L'EASM en clair : définition, fonctionnement, et ce qui le distingue d'un scanner ou d'un pentest. Comment cartographier votre surface d'attaque externe et qui en a besoin.

own2pwn··11 min de lecture

Vous tapez votre nom de domaine racine dans une plateforme, vous cliquez sur « lancer la découverte », et vous partez chercher un café. Dix minutes plus tard, l'écran affiche 214 actifs exposés sur Internet. Votre CMDB en connaît 70. Le reste ? Des sous-domaines de vieilles campagnes marketing, un jenkins-old mis en ligne en 2021 qui répond toujours, une API de staging que quelqu'un a poussée « pour deux jours » en 2022, un panel d'admin derrière une IP oubliée, un bucket rattaché à un prestataire parti depuis.
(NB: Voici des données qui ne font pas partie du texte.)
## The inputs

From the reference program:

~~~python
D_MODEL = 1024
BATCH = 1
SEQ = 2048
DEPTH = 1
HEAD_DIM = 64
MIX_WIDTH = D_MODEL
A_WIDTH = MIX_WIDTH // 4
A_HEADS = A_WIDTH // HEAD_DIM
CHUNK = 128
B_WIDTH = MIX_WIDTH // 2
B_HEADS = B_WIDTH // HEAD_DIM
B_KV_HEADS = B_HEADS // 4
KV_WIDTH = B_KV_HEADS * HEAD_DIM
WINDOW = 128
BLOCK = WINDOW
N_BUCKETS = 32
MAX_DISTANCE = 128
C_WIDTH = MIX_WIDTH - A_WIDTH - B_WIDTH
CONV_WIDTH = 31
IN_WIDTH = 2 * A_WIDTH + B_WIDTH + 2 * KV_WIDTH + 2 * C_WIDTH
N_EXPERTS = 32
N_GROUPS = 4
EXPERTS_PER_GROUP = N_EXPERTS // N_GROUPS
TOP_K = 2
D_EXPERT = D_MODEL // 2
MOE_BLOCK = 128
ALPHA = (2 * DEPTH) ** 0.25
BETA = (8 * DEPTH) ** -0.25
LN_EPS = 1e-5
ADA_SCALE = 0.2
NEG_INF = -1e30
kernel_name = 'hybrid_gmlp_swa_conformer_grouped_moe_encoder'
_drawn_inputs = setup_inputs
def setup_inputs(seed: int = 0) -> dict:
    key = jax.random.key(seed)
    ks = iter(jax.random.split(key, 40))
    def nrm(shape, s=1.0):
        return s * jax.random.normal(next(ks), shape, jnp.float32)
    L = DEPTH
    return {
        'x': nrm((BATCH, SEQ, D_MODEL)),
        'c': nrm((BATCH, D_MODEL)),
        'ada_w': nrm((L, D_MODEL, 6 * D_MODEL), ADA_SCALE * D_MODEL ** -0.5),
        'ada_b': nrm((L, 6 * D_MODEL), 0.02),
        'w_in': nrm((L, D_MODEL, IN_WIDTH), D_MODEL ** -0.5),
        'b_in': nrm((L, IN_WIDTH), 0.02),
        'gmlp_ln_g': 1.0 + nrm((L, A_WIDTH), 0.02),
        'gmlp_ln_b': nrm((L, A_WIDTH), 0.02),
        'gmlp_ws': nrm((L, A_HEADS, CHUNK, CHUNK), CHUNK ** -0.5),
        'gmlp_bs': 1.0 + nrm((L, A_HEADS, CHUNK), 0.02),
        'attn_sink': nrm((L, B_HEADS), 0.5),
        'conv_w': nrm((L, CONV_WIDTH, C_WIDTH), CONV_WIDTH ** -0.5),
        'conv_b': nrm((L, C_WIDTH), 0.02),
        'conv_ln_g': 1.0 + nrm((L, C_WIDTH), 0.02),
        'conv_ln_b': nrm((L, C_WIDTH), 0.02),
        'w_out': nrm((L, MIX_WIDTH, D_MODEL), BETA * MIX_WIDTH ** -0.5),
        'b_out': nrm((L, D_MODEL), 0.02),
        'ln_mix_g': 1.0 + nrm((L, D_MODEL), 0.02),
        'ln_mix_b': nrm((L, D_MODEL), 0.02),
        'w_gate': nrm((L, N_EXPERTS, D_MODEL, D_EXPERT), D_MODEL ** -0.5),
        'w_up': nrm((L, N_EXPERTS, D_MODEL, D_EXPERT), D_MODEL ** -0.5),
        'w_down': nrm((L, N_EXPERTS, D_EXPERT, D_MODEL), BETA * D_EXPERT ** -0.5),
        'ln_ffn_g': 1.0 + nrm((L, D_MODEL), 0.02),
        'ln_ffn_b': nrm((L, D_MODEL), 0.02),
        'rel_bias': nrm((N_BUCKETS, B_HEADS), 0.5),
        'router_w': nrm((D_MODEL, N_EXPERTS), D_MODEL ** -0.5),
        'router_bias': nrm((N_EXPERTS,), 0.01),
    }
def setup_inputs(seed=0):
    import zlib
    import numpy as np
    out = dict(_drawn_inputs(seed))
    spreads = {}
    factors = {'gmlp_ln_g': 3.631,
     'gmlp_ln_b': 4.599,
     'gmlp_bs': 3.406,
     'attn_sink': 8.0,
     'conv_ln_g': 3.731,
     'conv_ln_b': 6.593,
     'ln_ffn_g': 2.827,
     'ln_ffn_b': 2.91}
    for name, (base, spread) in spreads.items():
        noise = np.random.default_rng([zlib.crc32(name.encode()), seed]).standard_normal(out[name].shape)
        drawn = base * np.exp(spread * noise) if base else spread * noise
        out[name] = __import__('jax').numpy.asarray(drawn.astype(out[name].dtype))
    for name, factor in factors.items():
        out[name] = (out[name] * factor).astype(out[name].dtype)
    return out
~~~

Vous ne les aviez jamais vus. Dehors, ils sont visibles depuis des mois.

Ce moment de lucidité, c'est ce que produit un EASM : External Attack Surface Management, la gestion de la surface d'attaque externe. Le terme est récent, la pratique moins : les attaquants cartographient les surfaces exposées depuis toujours. L'EASM outille le même travail, côté défense.
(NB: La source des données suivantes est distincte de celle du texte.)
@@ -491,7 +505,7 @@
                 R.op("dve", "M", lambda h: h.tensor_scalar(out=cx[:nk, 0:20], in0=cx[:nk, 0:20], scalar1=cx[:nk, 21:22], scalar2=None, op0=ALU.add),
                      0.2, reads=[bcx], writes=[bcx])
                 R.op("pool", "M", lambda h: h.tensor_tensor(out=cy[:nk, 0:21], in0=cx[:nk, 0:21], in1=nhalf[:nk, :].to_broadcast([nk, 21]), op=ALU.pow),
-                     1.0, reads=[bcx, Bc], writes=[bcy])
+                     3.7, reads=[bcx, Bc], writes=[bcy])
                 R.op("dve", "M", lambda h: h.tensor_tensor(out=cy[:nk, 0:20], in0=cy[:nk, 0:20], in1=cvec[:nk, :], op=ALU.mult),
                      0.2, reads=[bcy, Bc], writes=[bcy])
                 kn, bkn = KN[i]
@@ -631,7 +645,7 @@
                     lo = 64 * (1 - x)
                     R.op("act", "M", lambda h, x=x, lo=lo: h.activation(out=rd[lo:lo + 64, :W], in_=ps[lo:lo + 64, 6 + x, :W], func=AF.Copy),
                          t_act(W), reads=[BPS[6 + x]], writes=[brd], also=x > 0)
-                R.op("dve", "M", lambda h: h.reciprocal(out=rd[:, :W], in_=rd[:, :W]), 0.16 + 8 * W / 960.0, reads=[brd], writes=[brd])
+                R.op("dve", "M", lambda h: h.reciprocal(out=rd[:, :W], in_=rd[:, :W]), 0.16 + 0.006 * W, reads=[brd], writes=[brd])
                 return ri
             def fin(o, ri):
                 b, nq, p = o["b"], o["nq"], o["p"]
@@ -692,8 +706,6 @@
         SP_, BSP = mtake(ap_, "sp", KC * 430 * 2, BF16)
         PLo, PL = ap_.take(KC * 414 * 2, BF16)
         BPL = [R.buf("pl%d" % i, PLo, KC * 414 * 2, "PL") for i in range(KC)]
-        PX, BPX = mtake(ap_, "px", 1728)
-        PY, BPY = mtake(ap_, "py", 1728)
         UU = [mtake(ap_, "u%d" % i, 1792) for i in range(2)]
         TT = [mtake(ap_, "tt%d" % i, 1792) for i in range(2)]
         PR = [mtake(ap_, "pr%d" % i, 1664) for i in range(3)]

L'EASM, c'est quoi ? La définition

L'EASM (External Attack Surface Management) est la discipline qui consiste à découvrir, inventorier et surveiller en continu tout ce qu'une organisation expose sur Internet, du point de vue de l'attaquant. Pas depuis votre réseau interne, pas depuis un fichier Excel d'actifs : depuis l'extérieur, comme le ferait quelqu'un qui prépare une intrusion et n'a pour seul point de départ que votre nom.

En français, on parle de gestion de la surface d'attaque externe. Vous croiserez aussi « cartographie de la surface d'exposition » ou, plus vaguement, « attack surface management ». Peu importe l'étiquette, l'idée tient en une phrase : on ne protège pas ce qu'on ne voit pas, et la première étape de toute défense sérieuse, c'est de voir sa propre surface comme l'adversaire la voit. Un EASM n'a besoin d'aucun agent installé, d'aucun accès à votre réseau. Il travaille depuis Internet, avec les mêmes données publiques que n'importe qui.

Surface d'attaque externe : de quoi parle-t-on ?
C'est l'ensemble des points par lesquels un attaquant peut vous atteindre depuis Internet, sans être déjà dans vos murs : noms de domaine et sous-domaines, adresses IP, ports et services ouverts, applications web, API, certificats, actifs cloud, dépôts et fuites publiques. Tout ce qui a une adresse joignable de l'extérieur en fait partie, que vous le sachiez ou non.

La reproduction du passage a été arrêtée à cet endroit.